What would likely rescue this signal

This block calls out the data or conditions that could turn a technically weak signal into a usable one in a composite screen. Based on signal mechanics and the observed failure patterns above; individual combinations are not yet backtested.

  • Use as confirmation filter, not entry triggerThe signals natural home is as a regime gate: take MACD bullish trades only when the 50DMA is above the 200DMA, or take RSI bearish only during death-cross regime. Layered onto other triggers, MA crossover improves precision without its own weak short-horizon returns doing damage.
  • Volume confirmation for bearish death crossDeath crosses on expanding volume are more decisive than on contracting volume (the latter is often a late-stage rollover that is about to bounce). A filter requiring volume above 1.2x the 20d average during the week the cross prints would sharpen the bearish signal.
  • Faster MA parametersA formal parameter grid search (20/50, 50/150, 50/200, 100/200) would reveal whether the lag issue can be reduced by going faster without losing too much signal-to-noise.

See also Why technical-only signals don't survive on their own for the broader argument.

5 · Before you act — a 5-point checklist

  1. Normal trading day? Rule out earnings (within ±3 days), ex-dividend, or known corporate-action dates — the signal is almost certainly reading noise, not momentum, in those windows.
  2. Where is price vs its own 50 / 200 DMA? A trend signal is only as credible as the underlying trend it claims to confirm. Check the 200DMA orientation before acting.
  3. What's the sector breadth doing? An isolated signal in a broadly down-trending sector is a lower-confidence setup than one firing with the rest of its peer group.
  4. Is ADV20 enough for your size?

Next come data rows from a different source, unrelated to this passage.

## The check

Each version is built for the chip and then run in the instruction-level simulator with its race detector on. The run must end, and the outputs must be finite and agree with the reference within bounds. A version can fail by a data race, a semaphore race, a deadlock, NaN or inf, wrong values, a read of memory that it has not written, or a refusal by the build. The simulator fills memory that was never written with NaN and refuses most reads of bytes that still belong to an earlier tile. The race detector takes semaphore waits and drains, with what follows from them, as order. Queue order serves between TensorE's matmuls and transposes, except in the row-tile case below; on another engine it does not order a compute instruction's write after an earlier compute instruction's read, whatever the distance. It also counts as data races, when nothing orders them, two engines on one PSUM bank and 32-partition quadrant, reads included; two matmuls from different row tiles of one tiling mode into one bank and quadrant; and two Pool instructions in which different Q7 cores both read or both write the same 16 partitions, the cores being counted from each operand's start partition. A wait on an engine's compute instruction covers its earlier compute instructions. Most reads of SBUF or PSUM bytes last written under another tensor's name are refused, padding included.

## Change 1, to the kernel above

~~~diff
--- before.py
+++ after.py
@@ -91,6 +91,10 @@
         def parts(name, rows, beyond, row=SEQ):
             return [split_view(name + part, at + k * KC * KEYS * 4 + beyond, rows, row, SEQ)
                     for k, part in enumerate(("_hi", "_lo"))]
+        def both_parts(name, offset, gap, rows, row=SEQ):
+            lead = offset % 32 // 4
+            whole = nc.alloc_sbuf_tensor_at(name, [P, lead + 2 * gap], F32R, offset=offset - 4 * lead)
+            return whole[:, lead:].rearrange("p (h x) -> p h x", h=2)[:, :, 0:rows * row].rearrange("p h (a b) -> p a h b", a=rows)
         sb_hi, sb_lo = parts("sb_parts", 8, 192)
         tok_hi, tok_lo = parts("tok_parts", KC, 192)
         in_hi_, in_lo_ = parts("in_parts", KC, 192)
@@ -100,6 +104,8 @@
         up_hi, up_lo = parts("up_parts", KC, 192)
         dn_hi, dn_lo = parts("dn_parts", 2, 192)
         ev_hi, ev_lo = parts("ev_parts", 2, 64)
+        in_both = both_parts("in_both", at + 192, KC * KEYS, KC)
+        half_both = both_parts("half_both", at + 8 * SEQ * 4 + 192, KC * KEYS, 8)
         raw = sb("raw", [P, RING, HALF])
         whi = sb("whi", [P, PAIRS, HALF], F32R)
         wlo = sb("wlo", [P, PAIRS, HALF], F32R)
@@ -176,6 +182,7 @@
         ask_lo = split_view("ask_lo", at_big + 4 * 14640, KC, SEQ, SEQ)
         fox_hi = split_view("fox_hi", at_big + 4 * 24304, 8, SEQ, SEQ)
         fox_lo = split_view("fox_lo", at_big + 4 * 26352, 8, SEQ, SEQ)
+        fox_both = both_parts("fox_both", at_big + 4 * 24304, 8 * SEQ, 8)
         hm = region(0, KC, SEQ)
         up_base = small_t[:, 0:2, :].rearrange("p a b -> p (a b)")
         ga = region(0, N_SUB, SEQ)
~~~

If the trigger is on a $500M name and you want to move $1M notional, you're the tape. Consider adv20d ≥ 5% of your intended position.
  5. What invalidates you? Define a price level (for longs: a close below the trigger-day low; for shorts: close above the trigger-day high) and honor it. The backtest alpha is an average; any one trade can be at either tail.

Execution notes

MA crossover is a lagging structural indicator — not a timing signal. Best use: regime gate that tells you which side of the market structure favors your other triggers. The 1-year alpha numbers are the headline; the 20-day numbers are noise around a structural state. Entry open T+1 if traded directly.